Scaling Laws for Conditional Emergence of Multilingual Image Captioning via Generalization from Translation
Julian Spravil, Sebastian Houben, Sven Behnke
TL;DR
This work tackles zero‑shot multilingual image captioning under cross‑lingual data scarcity by leveraging a modular encoder–decoder VLM that combines Florence‑2 and Gemma‑2 in cross‑attention configurations. It introduces two scaling laws that relate cross‑entropy loss to training compute, model size, seen data, and initial multilinguality, using a synthetic continuous pre‑training dataset across six languages and CLIP‑based alignment to link images with translations ($y=\alpha_0 C^{\alpha_1}+\epsilon$, $C=S F (1+P_t/P)$ and $y=\beta_0 P^{\beta_1} S^{\beta_2} T^{\beta_3}+\epsilon$). The results show strong fits for seen and unseen tasks, reveal that a language prefix can bootstrap zero‑shot captioning for unseen languages, and demonstrate that the scaling laws extend to downstream tasks after fine‑tuning (Multi30K, CoMMuTE, XM3600, COCO Karpathy).
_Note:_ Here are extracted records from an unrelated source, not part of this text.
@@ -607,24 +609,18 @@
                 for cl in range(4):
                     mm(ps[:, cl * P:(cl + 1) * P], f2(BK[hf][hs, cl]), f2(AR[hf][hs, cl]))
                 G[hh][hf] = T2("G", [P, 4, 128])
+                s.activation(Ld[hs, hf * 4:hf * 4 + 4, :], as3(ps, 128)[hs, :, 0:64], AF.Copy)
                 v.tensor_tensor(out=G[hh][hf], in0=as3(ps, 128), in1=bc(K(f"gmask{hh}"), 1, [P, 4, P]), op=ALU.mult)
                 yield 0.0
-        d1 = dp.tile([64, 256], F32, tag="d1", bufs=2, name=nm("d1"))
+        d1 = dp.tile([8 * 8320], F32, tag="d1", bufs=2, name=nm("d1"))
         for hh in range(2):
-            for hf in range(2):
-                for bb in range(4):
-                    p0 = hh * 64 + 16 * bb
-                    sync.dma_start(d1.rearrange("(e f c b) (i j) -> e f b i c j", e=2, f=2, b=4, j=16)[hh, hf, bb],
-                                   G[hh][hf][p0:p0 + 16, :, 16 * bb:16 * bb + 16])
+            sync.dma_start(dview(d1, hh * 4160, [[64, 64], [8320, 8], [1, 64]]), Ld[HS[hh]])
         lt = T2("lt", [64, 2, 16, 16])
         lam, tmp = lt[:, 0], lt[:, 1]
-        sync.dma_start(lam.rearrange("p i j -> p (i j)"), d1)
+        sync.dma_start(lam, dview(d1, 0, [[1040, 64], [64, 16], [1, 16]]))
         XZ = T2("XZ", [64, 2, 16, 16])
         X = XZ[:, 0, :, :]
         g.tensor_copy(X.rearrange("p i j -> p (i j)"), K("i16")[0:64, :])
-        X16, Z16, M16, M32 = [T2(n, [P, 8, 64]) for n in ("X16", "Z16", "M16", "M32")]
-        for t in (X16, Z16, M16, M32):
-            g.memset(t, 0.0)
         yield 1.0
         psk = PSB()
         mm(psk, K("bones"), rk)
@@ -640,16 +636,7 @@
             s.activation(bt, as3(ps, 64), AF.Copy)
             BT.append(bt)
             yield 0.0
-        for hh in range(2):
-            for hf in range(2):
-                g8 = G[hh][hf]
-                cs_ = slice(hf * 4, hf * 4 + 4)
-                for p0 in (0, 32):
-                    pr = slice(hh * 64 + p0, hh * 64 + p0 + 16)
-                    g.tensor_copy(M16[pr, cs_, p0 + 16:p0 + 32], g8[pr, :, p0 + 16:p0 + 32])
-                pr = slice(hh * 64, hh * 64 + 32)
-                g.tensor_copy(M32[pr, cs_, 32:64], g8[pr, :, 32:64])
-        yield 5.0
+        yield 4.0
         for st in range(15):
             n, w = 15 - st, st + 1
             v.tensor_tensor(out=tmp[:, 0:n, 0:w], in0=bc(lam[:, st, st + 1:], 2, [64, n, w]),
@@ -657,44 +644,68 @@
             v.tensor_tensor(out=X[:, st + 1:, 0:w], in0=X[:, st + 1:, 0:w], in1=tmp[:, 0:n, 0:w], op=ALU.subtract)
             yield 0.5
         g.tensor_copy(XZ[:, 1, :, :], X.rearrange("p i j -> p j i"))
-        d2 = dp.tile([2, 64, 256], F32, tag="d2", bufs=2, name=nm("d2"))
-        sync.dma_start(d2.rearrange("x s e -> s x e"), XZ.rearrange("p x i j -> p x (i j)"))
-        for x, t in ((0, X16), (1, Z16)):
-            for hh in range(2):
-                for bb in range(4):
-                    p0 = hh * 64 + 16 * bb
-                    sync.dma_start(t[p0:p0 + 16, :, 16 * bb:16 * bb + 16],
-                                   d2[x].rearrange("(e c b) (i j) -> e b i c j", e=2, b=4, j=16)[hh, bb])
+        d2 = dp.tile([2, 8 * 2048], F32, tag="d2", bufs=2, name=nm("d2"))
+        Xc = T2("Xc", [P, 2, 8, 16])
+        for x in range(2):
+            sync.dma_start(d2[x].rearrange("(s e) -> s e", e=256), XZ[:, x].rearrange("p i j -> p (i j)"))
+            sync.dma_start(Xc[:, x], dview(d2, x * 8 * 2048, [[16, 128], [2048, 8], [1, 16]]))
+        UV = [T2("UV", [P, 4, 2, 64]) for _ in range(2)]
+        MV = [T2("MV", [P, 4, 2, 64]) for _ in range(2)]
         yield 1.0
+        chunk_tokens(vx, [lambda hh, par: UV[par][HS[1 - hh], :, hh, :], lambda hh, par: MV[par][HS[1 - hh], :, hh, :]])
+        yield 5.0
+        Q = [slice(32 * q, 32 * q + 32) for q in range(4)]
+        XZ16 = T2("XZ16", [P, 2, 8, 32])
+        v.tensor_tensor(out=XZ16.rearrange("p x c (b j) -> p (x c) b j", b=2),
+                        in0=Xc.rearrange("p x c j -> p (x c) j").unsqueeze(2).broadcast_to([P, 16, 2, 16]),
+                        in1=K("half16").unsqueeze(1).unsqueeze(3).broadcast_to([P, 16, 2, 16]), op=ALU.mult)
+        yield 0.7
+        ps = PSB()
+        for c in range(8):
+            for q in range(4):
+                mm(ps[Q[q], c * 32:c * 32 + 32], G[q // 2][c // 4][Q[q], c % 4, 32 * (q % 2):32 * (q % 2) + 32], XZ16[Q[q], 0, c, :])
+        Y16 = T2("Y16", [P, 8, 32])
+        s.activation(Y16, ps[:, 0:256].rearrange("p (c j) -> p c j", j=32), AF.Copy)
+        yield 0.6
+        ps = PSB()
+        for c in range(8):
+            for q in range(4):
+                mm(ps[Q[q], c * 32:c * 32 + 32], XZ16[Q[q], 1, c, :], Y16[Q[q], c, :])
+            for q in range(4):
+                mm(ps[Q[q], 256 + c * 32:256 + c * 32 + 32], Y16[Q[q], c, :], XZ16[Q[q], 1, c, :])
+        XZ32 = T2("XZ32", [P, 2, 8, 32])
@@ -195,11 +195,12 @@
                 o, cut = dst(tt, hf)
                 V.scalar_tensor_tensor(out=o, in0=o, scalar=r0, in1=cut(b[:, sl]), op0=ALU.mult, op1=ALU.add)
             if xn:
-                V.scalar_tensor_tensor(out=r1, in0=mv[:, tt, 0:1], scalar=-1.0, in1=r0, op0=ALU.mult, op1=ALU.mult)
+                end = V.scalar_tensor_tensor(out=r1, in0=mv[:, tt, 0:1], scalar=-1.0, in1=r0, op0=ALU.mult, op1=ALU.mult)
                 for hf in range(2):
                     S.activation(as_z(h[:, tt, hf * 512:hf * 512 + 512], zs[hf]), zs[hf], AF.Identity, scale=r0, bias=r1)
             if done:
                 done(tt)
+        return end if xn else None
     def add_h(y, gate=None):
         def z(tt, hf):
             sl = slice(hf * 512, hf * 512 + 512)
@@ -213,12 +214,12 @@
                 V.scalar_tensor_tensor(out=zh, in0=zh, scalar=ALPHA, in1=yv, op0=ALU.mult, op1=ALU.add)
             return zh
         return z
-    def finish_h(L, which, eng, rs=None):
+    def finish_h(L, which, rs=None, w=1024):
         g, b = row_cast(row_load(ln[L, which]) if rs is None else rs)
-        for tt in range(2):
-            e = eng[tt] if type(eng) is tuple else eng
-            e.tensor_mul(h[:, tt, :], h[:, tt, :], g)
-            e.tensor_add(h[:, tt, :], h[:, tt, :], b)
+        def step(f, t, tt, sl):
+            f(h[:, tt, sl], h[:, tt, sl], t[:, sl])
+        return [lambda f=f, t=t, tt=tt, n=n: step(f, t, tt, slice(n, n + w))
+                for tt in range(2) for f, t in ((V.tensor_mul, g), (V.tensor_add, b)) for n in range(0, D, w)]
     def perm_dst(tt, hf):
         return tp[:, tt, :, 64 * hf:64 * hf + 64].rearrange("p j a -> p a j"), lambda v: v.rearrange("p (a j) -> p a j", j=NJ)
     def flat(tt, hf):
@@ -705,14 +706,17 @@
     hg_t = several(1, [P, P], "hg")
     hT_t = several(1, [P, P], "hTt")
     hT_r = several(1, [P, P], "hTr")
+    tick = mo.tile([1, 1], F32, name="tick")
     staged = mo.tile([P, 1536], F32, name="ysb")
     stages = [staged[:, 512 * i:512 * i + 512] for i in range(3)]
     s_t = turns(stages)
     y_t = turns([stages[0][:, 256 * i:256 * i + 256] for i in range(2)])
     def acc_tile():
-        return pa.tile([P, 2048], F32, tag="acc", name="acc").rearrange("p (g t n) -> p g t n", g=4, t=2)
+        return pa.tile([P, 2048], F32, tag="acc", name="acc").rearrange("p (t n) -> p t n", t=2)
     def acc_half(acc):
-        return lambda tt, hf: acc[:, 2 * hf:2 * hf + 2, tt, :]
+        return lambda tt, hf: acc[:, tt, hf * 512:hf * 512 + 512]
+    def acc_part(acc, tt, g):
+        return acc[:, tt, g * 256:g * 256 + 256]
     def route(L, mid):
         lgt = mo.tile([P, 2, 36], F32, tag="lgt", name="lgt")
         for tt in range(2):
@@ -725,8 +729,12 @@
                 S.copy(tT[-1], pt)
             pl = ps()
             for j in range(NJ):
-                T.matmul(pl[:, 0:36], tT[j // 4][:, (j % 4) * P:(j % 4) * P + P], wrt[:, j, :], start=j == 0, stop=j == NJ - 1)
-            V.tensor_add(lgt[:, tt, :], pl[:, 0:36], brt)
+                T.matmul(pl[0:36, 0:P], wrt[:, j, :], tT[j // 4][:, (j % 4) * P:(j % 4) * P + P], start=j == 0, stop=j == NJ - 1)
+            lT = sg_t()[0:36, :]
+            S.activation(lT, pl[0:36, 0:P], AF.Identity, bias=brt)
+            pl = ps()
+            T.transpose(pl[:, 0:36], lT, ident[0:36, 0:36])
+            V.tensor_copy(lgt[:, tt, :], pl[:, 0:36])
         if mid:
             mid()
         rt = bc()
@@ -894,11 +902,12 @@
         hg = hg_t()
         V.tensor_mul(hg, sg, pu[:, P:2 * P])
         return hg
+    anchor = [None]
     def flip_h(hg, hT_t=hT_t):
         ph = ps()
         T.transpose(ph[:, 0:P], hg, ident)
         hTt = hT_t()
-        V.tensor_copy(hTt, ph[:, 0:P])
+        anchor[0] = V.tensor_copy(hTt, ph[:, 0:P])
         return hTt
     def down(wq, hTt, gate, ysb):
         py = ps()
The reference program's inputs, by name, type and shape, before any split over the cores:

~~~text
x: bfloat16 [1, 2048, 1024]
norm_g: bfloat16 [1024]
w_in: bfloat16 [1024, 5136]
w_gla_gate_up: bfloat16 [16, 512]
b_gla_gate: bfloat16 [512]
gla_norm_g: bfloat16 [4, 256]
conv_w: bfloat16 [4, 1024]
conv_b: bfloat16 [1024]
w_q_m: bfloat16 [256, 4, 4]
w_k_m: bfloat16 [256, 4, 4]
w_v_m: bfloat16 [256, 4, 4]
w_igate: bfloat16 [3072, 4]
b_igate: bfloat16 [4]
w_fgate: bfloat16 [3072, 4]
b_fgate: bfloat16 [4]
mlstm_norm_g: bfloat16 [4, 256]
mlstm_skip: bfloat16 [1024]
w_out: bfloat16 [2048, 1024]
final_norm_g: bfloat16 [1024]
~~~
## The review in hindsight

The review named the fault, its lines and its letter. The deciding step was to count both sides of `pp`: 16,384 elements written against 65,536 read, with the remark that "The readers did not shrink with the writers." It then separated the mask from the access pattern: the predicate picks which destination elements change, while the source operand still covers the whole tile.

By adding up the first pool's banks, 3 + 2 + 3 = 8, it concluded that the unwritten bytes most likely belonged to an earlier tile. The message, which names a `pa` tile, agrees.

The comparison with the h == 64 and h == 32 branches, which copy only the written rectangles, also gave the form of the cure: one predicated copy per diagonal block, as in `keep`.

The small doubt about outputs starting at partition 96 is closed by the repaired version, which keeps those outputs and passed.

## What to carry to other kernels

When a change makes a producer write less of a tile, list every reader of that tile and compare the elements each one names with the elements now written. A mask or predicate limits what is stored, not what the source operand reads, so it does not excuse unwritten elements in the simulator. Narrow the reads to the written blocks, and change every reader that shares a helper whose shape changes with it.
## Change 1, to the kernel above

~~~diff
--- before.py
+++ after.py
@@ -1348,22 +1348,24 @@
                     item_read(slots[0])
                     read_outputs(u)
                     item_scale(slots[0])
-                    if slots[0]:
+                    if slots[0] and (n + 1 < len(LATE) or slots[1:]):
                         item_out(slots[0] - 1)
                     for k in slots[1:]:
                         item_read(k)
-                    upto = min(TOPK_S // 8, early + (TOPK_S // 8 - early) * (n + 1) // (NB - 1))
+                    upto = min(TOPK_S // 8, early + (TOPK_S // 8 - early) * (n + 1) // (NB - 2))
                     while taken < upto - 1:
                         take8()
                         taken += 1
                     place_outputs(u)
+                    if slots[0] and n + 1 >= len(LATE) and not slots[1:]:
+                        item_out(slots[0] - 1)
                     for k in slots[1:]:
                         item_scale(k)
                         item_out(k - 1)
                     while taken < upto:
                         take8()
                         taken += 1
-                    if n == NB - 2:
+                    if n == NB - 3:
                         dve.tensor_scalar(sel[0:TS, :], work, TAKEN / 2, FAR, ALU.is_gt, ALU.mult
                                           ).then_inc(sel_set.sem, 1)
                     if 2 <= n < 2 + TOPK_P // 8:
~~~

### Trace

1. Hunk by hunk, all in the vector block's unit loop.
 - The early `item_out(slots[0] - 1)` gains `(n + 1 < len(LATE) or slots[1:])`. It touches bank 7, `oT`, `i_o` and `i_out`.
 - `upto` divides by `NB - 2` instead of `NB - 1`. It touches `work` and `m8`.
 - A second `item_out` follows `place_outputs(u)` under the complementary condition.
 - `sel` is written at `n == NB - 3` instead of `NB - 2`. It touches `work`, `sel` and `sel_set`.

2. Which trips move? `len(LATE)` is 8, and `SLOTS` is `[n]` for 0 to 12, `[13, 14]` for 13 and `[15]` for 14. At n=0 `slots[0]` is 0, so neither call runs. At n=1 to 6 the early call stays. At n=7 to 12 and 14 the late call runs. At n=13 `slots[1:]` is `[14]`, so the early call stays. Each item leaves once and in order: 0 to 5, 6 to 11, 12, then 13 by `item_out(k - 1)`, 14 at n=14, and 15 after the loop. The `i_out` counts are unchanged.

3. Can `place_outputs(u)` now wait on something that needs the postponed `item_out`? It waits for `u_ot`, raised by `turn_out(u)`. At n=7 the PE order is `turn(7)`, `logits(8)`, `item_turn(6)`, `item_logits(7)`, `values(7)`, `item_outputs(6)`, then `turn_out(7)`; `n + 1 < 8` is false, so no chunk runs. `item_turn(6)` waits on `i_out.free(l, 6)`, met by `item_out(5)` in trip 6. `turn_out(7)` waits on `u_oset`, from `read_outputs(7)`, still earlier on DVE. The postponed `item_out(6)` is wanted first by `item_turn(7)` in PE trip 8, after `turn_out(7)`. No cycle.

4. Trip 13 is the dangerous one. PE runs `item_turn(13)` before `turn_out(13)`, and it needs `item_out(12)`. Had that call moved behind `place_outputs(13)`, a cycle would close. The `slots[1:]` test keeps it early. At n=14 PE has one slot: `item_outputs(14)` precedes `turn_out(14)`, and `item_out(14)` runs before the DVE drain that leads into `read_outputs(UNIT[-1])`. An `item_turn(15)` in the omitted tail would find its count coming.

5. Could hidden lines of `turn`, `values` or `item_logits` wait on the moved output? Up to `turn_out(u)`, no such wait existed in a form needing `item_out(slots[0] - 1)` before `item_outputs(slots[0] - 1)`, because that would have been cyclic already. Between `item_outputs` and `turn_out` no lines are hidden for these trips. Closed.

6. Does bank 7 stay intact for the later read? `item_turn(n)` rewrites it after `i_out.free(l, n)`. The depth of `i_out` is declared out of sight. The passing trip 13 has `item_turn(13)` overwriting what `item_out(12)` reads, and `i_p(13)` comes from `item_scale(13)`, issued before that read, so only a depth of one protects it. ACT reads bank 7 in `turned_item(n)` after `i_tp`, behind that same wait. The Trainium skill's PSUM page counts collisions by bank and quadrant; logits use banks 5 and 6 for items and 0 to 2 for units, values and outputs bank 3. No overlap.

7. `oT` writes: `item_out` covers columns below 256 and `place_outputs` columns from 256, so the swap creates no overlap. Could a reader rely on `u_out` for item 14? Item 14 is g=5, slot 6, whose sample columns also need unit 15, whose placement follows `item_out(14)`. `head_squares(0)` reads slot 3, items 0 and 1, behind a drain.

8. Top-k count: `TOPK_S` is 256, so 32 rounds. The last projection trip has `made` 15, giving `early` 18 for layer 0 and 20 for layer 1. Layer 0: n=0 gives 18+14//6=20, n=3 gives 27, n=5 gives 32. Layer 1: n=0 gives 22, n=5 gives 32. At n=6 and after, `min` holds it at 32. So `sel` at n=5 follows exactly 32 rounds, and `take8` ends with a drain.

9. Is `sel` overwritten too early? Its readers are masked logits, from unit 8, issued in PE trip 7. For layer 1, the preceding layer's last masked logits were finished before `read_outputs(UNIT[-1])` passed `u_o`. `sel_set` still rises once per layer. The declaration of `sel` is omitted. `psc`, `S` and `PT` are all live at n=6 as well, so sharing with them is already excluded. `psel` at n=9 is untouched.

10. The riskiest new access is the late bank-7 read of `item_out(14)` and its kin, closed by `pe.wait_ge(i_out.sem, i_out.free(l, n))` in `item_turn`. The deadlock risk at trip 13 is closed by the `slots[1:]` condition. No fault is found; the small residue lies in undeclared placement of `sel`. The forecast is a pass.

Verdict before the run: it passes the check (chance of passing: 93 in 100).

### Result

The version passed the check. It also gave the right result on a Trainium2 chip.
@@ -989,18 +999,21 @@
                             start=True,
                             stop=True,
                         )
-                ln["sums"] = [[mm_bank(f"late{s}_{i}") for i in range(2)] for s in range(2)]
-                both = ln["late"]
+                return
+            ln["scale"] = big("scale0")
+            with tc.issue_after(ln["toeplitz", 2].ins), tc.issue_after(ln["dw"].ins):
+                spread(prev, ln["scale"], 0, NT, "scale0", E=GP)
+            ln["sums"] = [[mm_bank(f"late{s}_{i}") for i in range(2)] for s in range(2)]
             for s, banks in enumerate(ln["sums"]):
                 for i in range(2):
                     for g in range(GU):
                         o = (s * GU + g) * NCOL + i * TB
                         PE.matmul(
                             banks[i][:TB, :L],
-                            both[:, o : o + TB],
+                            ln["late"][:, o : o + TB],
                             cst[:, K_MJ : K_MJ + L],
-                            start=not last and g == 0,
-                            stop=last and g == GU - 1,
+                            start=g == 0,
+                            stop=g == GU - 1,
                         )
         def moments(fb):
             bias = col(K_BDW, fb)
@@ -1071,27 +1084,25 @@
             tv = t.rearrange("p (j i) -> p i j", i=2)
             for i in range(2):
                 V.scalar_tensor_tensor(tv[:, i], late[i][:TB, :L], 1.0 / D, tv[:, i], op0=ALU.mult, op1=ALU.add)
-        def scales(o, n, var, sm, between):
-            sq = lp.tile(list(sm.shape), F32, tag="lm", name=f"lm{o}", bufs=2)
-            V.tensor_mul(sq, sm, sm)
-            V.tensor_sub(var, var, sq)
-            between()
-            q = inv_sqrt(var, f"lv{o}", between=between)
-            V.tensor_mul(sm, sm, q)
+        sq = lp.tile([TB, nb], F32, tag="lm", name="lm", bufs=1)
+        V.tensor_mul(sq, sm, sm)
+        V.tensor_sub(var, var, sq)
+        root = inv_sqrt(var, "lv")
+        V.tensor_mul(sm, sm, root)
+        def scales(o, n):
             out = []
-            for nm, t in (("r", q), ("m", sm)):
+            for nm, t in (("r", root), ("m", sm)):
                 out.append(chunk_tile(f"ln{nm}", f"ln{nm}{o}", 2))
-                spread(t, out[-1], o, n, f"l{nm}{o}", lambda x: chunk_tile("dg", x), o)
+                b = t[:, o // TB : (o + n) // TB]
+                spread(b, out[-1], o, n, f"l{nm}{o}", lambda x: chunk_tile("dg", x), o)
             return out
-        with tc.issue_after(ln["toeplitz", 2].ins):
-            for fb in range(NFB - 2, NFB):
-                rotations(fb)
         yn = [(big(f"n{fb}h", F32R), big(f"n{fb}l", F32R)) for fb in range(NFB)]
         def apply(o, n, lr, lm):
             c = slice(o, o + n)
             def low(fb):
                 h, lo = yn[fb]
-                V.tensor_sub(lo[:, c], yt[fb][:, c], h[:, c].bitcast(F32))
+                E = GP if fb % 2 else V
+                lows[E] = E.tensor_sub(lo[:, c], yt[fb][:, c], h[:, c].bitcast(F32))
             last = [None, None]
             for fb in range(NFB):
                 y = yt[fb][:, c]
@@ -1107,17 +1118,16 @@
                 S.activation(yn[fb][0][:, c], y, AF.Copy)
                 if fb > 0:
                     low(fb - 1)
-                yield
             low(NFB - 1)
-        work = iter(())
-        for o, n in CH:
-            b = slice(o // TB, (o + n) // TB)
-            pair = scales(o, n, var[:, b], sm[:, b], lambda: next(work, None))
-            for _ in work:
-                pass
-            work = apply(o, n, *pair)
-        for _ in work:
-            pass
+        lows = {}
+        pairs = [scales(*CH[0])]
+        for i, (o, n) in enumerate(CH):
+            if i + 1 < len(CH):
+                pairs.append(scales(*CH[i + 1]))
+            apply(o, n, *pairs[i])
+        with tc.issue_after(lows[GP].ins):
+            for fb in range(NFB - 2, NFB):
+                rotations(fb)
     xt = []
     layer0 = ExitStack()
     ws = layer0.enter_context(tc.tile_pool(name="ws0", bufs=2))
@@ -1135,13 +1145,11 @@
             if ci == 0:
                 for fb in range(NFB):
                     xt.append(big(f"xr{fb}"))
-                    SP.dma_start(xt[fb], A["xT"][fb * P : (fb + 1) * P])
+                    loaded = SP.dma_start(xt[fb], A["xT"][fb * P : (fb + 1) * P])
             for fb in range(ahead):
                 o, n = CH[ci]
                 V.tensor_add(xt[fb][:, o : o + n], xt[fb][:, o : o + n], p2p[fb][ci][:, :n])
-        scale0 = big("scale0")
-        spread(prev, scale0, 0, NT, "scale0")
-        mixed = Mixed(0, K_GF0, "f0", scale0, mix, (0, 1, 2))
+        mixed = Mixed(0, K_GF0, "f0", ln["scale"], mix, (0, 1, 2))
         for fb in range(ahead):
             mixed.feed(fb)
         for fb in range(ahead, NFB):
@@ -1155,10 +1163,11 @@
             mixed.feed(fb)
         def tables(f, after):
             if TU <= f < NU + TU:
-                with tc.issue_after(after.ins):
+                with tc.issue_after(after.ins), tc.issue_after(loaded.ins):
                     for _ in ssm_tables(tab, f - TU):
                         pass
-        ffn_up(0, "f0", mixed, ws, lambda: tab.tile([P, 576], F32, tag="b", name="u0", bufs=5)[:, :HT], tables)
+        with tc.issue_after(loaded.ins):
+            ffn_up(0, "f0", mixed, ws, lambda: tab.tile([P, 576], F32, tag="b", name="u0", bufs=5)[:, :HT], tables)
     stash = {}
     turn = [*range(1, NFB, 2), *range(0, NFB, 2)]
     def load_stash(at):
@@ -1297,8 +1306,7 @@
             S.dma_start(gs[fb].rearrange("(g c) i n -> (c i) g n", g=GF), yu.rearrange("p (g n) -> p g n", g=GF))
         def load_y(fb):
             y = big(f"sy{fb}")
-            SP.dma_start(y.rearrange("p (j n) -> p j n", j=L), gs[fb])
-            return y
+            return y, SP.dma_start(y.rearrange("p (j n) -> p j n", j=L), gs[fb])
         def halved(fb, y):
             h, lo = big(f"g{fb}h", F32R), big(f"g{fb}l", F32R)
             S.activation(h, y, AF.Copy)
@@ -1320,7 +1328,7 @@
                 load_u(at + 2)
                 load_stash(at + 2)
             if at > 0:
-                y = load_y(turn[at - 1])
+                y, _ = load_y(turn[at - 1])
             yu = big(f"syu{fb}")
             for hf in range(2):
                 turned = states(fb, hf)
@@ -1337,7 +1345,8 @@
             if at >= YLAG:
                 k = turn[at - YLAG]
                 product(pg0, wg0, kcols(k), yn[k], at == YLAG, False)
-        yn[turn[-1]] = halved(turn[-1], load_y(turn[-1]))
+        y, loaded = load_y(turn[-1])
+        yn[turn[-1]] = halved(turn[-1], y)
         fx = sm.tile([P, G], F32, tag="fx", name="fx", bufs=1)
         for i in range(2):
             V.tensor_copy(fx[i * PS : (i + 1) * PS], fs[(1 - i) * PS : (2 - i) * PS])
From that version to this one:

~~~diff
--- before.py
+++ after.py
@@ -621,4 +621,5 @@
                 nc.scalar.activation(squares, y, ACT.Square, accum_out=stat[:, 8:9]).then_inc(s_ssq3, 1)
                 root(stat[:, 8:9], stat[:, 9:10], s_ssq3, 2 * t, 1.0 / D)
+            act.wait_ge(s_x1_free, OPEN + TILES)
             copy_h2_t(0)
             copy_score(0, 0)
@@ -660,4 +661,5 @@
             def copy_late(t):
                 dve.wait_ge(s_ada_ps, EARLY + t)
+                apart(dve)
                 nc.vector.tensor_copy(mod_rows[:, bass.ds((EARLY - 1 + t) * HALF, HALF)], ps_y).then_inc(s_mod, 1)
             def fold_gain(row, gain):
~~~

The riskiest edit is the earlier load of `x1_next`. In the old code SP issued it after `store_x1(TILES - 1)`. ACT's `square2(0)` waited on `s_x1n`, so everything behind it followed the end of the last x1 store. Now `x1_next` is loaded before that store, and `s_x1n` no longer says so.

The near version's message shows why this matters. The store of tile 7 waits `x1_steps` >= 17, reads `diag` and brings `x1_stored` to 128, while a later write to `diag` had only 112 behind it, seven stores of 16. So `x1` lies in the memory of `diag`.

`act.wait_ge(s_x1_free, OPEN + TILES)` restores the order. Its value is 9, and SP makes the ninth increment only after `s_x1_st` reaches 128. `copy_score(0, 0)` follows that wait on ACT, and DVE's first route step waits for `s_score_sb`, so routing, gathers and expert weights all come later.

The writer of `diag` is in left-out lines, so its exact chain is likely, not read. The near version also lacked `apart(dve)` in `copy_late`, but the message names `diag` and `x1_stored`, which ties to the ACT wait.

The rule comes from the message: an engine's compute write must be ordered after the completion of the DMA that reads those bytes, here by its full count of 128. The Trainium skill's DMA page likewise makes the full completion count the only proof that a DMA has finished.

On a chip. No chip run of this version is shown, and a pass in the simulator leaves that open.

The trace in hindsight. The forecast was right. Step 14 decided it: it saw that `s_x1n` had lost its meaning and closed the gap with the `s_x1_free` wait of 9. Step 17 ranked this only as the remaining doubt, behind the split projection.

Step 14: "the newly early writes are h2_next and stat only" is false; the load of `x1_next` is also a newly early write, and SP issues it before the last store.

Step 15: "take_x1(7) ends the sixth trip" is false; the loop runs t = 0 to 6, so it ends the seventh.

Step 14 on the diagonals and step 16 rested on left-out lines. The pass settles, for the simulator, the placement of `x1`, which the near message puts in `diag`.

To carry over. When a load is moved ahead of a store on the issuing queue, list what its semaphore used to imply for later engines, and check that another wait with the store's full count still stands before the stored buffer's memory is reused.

These findings guide practical decisions on model size, multilingual pre‑training, data collection, and task coverage to efficiently extend multilingual vision‑language capabilities. Overall, the framework provides predictable scaling behavior for cross‑task multilingual transfer in VLMs and informs strategies for deploying multilingual multimodal models in real‑world settings.
Abstract
Cross-lingual, cross-task transfer is challenged by task-specific data scarcity, which becomes more severe as language support grows and is further amplified in vision-language models (VLMs). We investigate multilingual generalization in encoder-decoder transformer VLMs to enable zero-shot image captioning in languages encountered only in the translation task. In this setting, the encoder must learn to generate generalizable, task-aware latent vision representations to instruct the decoder via inserted cross-attention layers. To analyze scaling behavior, we train Florence-2 based and Gemma-2 based models (0.4B to 11.2B parameters) on a synthetic dataset using varying compute budgets. While all languages in the dataset have image-aligned translations, only a subset of them include image captions. Notably, we show that captioning can emerge using a language prefix, even when this language only appears in the translation task. We find that indirect learning of unseen task-language pairs adheres to scaling laws that are governed by the multilinguality of the model, model size, and seen training samples. Finally, we demonstrate that the scaling laws extend to downstream tasks, achieving competitive performance through fine-tuning in multimodal machine translation (Multi30K, CoMMuTE), lexical disambiguation (CoMMuTE), and image captioning (Multi30K, XM3600, COCO Karpathy).